国家重点研发计划(2018YFC0830105, 2018YFC0830100); 国家自然科学基金(61972186, 61732005, 61762056); 云南省重大科技专项(202002AD080001); 云南省基础研究专项面上项目(202001AT070047, 202001AT070046); 云南省高新技术产业专项(201606)
从案件相关的话题评论中生成简短的话题描述对于快速了解案件舆情有着重要作用, 其可以看做是基于用户评论的多文档摘要任务. 然而用户评论中含有较多噪声且生成摘要所需的重要信息分散在不同的评论句中, 直接基于序列模型容易生成错误或不相关的摘要. 为了缓解上述问题, 提出一种基于主题交互图的案件话题摘要方法, 将嘈杂的用户评论组织为主题交互图, 利用图来表达不同用户评论之间的关联关系, 从而过滤重要的用户评论信息. 具体来说, 首先从评论句中抽取案件要素, 然后构造以案件要素为节点, 包含案件要素的句子为内容的主题交互图; 然后利用图Transformer网络生成图中节点的表征, 最后生成简短的话题描述. 在收集的案件话题摘要数据集上的实验结果表明, 所提方法是一种有效的数据选择方法, 能够生成连贯、事实正确的话题摘要.

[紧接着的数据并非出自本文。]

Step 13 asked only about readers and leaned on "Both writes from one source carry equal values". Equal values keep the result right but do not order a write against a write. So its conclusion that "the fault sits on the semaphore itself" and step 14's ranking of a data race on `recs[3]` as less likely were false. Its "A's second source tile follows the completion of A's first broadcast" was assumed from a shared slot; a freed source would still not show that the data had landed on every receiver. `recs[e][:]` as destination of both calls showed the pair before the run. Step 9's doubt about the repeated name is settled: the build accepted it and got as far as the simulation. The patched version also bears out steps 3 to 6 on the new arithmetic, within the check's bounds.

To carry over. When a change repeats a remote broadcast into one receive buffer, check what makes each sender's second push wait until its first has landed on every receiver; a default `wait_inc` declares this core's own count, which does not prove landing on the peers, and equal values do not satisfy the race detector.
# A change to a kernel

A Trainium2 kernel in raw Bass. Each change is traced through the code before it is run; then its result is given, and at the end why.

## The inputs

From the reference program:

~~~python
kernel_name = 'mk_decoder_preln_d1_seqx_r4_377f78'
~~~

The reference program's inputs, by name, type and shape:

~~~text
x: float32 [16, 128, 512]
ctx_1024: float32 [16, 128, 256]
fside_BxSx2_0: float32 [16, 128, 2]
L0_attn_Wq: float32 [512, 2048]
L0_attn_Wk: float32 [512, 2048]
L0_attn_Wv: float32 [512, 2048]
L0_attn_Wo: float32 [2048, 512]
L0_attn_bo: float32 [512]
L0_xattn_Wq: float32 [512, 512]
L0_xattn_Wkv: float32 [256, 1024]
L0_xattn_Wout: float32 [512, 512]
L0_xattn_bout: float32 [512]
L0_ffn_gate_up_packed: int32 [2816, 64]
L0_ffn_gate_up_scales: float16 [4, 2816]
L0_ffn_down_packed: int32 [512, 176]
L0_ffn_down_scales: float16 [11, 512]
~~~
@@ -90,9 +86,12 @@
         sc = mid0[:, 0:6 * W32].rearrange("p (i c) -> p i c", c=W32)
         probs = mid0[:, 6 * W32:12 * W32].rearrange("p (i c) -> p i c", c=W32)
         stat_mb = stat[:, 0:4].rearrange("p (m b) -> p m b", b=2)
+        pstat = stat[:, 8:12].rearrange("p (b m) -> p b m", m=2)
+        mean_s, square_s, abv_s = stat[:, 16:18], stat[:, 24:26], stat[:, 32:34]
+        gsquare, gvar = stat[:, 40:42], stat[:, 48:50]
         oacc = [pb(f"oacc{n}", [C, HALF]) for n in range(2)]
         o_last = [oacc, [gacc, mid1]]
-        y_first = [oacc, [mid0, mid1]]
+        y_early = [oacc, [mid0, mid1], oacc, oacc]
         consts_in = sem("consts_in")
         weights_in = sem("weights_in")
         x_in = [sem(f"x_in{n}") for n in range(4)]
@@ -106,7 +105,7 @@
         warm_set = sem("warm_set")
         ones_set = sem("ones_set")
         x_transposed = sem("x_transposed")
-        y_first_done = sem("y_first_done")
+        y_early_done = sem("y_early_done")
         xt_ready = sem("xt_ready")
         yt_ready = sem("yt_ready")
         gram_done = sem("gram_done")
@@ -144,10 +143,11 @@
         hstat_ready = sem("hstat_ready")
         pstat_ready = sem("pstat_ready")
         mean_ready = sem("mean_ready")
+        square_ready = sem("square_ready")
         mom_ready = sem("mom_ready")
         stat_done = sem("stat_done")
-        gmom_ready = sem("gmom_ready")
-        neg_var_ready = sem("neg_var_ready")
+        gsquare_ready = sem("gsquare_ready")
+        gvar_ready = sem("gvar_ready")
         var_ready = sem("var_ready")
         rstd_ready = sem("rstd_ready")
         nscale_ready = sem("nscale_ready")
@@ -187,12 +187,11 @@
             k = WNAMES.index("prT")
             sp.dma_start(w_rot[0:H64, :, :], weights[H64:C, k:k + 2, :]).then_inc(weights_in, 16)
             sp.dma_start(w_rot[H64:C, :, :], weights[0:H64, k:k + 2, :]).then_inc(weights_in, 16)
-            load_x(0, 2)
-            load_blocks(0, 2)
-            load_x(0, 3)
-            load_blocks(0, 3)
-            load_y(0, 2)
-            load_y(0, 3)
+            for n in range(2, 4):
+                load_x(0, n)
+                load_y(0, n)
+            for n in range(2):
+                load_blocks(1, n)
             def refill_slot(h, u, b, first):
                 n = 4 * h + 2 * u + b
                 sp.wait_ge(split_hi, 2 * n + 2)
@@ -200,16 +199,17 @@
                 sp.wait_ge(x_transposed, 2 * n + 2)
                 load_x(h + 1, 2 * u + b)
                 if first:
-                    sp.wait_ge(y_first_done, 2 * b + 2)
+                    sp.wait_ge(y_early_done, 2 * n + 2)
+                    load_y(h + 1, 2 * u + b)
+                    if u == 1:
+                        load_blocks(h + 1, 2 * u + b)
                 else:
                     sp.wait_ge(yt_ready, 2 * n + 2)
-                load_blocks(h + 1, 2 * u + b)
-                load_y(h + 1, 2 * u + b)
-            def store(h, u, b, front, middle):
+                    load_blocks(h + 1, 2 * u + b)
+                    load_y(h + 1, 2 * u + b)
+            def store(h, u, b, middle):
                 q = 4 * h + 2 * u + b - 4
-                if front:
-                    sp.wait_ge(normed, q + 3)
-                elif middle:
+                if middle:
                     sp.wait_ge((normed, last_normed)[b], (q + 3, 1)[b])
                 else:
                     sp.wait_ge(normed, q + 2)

Generating coherent topic descriptions from the user comments of case-related topics plays a significant role in quickly understanding the case-related news, which can be regarded as a multi-document summarization task based on user comments. However, these comments contain lots of noise, the crucial information for generating summaries is scattered in different comments, the sequence-to-sequence model tends to generate irrelevant and incorrect summaries. Based on these observations, this paper presents a case-related topic summarization method based on the topic interaction graph, which reconstructs the user comments into a topic interaction graph. The motivation is that the graph can express the correlation between different user comments, which is useful to filter the key information in user comments. Specifically, the case elements are first extracted from the user comments, and then the topic interaction graph is constructed, which takes the case elements as the nodes and uses the sentences including these case elements as the node’s contents; then the graph transformer network is introduced to produce the representation of the graph. Finally, the summary is generated by using a standard transformer-based decoder. The experimental results on the collected case-related topic summarization corpus show that the proposed method effectively selects useful content and can generate coherent and factual topic summaries.